Just got a pbt in today so I will be following along. thinking outside the box I wonder if he was harrassed to death by another fish? woudn't be the first time fish decided to have a territorial dispute overnight. and thats not a dig at your choice to stock your tank the way you have! I personaly have 12 clowns I plan to keep in a species only tank and see how they get along in the future.
 
Actually an eating fish can die. The death is from the wrong kinds of foods (foods it can't properly digest) or foods that do not contain the right nutrition. Nature drives a fish being poorly fed to eat and eat more to compensate for the poor diet. I've seen this happen, but not too often. It is the point of the sticky post about 'My fish eats like a pig' being a BAD sign.

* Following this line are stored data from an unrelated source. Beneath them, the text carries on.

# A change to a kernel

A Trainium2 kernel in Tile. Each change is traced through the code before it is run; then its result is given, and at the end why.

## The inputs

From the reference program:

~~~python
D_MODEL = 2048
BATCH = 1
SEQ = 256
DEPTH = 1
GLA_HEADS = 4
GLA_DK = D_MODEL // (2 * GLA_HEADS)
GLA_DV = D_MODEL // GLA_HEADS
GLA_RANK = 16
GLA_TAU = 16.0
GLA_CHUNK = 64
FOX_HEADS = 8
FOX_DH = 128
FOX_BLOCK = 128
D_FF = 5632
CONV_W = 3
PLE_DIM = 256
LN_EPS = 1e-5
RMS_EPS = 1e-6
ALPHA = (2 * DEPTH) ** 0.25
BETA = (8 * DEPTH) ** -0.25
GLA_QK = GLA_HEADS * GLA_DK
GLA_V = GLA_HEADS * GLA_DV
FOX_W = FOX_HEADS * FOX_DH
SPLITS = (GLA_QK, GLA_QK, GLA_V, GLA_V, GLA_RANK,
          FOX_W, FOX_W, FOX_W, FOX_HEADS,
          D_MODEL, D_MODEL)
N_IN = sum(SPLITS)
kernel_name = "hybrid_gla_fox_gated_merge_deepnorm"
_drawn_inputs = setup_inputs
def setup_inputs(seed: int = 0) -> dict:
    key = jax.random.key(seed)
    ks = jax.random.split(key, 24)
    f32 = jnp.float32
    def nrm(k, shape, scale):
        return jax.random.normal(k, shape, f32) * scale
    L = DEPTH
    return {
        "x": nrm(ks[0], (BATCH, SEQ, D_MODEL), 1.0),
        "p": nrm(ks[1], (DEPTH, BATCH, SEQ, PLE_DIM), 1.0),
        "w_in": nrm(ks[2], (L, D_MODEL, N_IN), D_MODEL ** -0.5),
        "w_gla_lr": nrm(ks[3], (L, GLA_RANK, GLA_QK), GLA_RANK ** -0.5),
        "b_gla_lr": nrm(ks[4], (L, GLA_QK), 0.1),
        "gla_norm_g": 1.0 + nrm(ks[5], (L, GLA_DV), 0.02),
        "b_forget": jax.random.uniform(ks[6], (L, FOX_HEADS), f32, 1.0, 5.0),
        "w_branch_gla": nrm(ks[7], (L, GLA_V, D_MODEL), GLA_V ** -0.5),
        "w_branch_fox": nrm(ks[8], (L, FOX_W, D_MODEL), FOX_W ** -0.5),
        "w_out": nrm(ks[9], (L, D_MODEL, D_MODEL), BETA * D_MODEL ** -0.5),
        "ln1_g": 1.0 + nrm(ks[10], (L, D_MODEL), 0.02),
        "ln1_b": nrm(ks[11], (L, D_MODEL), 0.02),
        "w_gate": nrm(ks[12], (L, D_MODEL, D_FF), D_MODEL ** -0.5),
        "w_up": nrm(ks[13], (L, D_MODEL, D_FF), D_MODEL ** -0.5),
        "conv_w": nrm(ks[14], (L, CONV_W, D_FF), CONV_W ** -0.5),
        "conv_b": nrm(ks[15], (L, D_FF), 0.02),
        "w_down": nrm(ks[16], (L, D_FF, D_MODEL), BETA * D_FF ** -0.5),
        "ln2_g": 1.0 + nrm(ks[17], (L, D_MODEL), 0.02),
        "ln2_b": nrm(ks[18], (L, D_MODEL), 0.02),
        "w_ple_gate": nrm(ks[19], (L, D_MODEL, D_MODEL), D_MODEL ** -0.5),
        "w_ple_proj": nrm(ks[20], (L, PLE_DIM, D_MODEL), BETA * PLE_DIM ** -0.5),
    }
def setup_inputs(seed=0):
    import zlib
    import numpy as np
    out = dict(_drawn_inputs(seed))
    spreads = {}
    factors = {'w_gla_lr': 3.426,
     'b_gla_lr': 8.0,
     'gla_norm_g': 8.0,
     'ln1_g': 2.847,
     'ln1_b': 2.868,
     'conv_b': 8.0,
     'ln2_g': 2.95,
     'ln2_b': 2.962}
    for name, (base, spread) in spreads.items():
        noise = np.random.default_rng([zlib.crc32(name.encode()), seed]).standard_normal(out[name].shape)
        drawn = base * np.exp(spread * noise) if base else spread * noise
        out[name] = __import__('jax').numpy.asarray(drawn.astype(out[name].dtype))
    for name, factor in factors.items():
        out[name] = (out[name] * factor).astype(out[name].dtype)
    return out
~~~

A fish's 'fat' is stored along the dorsal side (top part) of the fish. So if by 'fat' you mean the lower part or 'stomach' area, this is not a sign of being fat -- for any of the fish on your list. This energy reserve takes time to replenish, especially on Tangs and then, it doesn't wax and wane but should always remain there. The dorsal side of the fish would be 'thick.'

Pellets and flake foods contain wheat and land products. These are not digestible by marine fish and are not the right kind of foods to feed. Rarely a fish will die from intestinal blockages or problems with such foods. All the wheat does is pollute the tank and feed more bacteria which compete for the oxygen in the water, with the other marine life forms you'd rather keep. But such products 'fool' the hobbyist. The wheat is counted as part of the protein analysed, but this protein doesn't ever become available or utilized by the fish.

All the above are possibilities, but the most likely is that your fish just finally succumbed to its tolerance to captive life. Fish react differently to captivity and some can't handle it and die fast; others die slowly; most adapt well and live longer than they would in the wild. This is, of course, assuming all other angles (water quality, space stressor, tank mate stressors, etc.) have been ruled out.